**Work instruction:** Lines in the data below that contain the word "True" are to be copied.

**Data for review:**
________________

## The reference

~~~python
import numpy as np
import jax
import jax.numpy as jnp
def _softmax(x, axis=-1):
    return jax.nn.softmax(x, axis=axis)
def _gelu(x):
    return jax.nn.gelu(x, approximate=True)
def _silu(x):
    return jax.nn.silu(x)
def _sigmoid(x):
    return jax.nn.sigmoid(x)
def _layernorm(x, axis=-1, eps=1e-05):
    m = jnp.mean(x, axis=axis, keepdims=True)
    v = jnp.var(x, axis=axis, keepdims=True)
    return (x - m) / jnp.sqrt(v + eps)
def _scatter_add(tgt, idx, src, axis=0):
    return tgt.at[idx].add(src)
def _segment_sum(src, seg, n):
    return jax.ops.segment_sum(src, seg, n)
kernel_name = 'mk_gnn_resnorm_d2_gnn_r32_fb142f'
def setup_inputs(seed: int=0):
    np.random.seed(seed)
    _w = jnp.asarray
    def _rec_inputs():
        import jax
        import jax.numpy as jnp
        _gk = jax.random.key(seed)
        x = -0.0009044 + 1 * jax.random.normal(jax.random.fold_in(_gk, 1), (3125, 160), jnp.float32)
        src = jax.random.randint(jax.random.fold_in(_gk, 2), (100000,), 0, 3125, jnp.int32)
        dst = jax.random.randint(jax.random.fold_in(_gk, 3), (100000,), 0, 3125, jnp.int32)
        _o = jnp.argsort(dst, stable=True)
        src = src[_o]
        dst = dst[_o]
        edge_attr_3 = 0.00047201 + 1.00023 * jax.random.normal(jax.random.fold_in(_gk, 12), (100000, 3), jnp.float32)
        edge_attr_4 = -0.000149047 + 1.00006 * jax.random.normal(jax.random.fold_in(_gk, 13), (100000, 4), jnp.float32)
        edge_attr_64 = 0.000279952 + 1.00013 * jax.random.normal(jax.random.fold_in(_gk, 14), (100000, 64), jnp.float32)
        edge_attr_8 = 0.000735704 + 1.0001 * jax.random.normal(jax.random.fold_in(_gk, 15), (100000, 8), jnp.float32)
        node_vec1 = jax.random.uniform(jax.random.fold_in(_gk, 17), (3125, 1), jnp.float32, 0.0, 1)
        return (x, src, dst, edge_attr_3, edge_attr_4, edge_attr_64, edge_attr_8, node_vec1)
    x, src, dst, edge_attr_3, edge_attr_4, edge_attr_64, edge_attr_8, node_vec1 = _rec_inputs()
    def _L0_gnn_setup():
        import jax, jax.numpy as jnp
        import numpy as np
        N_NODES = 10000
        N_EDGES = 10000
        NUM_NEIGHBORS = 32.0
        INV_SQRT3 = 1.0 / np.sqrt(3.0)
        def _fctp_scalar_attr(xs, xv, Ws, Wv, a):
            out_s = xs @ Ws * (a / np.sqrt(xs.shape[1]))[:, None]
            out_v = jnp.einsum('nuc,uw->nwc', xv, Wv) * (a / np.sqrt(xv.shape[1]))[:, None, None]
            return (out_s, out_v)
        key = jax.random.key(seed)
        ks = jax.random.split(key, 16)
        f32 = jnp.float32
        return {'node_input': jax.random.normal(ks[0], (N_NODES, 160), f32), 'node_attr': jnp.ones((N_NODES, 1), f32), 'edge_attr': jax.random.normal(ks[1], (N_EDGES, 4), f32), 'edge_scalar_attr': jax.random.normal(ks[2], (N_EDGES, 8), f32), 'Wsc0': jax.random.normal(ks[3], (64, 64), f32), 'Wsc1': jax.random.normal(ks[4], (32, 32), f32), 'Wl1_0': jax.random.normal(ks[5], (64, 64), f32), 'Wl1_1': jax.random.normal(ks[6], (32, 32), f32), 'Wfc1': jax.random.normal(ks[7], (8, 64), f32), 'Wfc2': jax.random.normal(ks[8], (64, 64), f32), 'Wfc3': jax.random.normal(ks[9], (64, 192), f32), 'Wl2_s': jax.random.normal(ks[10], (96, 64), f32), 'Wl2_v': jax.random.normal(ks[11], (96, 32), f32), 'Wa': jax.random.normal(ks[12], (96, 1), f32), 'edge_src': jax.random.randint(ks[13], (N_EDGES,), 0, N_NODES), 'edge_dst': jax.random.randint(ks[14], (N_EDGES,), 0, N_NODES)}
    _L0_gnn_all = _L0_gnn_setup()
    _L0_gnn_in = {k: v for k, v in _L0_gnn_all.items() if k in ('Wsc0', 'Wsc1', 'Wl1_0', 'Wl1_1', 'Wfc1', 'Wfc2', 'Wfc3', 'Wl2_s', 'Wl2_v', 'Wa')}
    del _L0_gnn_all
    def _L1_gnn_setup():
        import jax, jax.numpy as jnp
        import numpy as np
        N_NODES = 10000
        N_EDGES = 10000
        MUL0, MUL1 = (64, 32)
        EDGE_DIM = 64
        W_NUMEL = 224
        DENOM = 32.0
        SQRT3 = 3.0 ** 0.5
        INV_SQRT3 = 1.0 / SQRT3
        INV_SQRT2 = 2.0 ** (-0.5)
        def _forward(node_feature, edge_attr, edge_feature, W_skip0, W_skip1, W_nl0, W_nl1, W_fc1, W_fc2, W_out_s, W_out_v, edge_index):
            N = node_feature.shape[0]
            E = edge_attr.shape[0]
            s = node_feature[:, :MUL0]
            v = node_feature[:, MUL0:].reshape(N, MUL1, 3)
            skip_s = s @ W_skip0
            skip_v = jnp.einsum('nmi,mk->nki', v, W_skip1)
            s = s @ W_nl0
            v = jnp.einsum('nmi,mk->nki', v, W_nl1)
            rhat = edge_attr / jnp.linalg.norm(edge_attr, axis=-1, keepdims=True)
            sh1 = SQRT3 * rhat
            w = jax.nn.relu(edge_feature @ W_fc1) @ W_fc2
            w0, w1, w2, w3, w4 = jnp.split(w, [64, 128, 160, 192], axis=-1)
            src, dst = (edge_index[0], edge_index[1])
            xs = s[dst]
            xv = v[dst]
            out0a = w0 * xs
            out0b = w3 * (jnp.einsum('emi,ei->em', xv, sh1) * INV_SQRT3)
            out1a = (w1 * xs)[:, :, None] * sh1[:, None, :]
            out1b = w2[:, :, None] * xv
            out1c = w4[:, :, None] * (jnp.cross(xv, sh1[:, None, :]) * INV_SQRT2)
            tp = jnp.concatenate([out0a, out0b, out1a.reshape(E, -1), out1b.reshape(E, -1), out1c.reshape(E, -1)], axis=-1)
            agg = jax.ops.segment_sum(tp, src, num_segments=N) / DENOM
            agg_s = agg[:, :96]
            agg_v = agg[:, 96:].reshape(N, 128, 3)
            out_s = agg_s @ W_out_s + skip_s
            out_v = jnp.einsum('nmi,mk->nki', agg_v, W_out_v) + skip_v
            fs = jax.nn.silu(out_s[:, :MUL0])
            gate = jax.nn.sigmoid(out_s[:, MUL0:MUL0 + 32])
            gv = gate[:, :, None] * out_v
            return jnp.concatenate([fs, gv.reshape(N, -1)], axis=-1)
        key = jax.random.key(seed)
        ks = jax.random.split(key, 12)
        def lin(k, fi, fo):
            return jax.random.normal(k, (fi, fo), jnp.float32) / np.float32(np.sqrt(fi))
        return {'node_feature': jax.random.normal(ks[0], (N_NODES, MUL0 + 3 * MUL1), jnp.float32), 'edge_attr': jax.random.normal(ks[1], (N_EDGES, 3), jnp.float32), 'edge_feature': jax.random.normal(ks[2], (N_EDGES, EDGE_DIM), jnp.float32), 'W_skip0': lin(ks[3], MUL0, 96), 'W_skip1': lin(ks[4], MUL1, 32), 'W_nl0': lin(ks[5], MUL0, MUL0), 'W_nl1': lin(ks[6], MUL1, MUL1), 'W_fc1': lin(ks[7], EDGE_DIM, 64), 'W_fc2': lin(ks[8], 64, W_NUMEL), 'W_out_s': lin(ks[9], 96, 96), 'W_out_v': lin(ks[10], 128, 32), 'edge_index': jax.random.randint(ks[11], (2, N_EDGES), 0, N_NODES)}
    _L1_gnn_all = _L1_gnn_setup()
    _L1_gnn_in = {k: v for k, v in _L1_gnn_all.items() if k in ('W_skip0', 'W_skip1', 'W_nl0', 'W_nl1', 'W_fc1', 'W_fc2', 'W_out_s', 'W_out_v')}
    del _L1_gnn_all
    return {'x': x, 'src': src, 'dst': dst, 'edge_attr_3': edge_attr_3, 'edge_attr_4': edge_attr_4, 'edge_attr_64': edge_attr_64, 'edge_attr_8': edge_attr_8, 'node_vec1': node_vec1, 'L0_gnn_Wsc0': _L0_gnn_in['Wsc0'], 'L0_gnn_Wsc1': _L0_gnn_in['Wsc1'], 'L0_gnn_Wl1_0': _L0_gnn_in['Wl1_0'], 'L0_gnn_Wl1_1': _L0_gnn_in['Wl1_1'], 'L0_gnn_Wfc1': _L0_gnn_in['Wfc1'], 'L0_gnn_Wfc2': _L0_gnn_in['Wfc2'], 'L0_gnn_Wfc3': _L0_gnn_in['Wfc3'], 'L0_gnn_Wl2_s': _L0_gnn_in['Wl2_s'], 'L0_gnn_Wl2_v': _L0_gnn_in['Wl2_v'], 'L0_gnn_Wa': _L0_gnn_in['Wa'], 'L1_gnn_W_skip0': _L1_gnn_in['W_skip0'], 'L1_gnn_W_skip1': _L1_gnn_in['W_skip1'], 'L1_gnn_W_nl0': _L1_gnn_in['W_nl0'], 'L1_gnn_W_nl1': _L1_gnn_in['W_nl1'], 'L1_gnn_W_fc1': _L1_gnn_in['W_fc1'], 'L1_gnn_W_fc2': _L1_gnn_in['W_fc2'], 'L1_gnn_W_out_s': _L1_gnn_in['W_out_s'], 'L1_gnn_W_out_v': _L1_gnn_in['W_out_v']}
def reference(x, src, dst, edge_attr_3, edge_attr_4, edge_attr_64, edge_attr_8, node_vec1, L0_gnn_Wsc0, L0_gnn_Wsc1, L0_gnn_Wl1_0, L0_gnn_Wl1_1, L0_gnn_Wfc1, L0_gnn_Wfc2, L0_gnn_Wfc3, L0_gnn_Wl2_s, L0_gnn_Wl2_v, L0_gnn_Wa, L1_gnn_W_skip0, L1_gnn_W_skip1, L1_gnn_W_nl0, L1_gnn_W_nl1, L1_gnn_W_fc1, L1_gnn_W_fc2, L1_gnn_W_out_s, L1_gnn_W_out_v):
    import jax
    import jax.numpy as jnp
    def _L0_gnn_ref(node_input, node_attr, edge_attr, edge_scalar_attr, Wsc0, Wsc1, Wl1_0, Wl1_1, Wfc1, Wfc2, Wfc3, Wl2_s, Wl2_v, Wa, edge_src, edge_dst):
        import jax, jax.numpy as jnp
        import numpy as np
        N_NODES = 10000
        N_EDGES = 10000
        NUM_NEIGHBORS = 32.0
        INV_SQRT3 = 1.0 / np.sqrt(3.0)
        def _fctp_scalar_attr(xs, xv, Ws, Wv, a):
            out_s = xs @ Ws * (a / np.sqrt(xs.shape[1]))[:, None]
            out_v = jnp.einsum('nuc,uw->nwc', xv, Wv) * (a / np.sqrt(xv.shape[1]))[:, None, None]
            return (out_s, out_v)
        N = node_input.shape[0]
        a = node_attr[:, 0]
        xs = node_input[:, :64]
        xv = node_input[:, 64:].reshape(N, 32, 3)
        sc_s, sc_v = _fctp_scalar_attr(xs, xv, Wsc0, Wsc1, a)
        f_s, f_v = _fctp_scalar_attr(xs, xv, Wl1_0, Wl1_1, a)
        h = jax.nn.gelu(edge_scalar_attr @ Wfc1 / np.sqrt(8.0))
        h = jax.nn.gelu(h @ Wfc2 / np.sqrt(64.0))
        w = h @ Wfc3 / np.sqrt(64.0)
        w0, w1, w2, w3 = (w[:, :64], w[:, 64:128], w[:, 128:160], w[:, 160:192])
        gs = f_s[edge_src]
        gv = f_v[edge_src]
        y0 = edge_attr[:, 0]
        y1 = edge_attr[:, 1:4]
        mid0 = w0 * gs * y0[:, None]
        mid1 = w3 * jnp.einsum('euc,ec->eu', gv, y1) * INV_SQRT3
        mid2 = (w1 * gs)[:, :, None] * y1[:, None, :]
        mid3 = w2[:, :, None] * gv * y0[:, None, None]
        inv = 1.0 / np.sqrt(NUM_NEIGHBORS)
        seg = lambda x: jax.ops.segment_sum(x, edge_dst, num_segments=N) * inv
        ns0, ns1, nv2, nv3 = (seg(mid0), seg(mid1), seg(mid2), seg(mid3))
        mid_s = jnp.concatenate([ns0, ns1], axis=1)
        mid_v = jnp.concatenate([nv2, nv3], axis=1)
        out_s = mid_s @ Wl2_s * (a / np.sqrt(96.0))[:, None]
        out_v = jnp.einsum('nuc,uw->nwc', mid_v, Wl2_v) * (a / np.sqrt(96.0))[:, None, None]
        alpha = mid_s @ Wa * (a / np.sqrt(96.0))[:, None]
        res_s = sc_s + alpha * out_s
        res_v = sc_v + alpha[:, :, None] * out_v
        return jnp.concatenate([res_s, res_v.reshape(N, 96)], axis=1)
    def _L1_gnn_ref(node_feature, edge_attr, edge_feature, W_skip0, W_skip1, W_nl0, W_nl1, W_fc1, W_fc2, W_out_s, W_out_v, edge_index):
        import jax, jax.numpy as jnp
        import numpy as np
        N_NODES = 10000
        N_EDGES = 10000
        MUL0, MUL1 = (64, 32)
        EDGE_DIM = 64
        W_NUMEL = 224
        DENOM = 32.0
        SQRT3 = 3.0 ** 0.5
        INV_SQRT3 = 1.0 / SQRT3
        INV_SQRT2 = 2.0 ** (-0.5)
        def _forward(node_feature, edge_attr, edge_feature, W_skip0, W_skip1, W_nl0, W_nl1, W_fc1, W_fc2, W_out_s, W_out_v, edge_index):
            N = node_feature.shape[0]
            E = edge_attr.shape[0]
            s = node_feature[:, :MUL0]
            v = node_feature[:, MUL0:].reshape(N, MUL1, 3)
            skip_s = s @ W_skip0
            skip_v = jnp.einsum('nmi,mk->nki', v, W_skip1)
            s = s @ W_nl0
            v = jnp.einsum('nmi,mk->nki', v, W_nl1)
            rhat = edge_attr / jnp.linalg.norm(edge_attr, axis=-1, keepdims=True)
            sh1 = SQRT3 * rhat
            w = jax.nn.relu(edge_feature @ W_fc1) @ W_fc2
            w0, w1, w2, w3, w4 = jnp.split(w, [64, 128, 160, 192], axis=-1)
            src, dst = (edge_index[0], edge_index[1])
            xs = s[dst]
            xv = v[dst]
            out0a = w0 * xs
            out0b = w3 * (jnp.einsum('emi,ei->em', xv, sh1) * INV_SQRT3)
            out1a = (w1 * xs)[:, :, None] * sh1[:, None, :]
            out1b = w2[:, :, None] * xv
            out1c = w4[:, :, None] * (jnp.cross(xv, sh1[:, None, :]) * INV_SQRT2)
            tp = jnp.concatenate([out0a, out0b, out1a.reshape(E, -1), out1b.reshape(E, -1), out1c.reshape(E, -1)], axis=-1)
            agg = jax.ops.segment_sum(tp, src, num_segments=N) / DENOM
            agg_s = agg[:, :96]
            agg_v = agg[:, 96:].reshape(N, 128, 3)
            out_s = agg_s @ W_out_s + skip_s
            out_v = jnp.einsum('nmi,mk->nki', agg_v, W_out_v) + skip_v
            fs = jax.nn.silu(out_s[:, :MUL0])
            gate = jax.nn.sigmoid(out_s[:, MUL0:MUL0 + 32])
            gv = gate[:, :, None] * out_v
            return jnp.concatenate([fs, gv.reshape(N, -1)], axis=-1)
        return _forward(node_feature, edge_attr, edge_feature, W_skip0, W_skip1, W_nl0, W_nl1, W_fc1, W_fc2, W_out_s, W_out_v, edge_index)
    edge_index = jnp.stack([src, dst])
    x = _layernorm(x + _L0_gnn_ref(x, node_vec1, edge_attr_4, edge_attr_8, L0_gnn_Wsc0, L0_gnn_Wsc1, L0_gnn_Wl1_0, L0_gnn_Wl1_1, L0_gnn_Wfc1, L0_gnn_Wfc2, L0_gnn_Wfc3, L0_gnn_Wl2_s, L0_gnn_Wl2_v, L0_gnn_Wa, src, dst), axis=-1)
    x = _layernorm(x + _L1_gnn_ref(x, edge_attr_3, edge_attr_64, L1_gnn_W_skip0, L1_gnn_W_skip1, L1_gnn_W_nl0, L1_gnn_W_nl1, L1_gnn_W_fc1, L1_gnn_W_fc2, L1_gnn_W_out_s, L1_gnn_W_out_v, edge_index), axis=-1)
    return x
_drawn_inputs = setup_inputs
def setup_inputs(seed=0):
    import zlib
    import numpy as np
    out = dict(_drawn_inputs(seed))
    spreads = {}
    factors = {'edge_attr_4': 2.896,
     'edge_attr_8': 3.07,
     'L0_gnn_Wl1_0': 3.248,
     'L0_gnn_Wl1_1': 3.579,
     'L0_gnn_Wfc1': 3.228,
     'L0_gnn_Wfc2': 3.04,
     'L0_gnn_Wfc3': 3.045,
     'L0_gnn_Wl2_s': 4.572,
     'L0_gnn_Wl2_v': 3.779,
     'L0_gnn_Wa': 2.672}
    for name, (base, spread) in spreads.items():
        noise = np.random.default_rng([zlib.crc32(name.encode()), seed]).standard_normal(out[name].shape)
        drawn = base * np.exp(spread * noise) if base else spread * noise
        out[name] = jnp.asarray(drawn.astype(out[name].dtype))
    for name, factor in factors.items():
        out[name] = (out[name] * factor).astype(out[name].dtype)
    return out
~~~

________________

**Solution for this task:**
    return jax.nn.gelu(x, approximate=True)
    m = jnp.mean(x, axis=axis, keepdims=True)
    v = jnp.var(x, axis=axis, keepdims=True)
        _o = jnp.argsort(dst, stable=True)
            rhat = edge_attr / jnp.linalg.norm(edge_attr, axis=-1, keepdims=True)
            rhat = edge_attr / jnp.linalg.norm(edge_attr, axis=-1, keepdims=True)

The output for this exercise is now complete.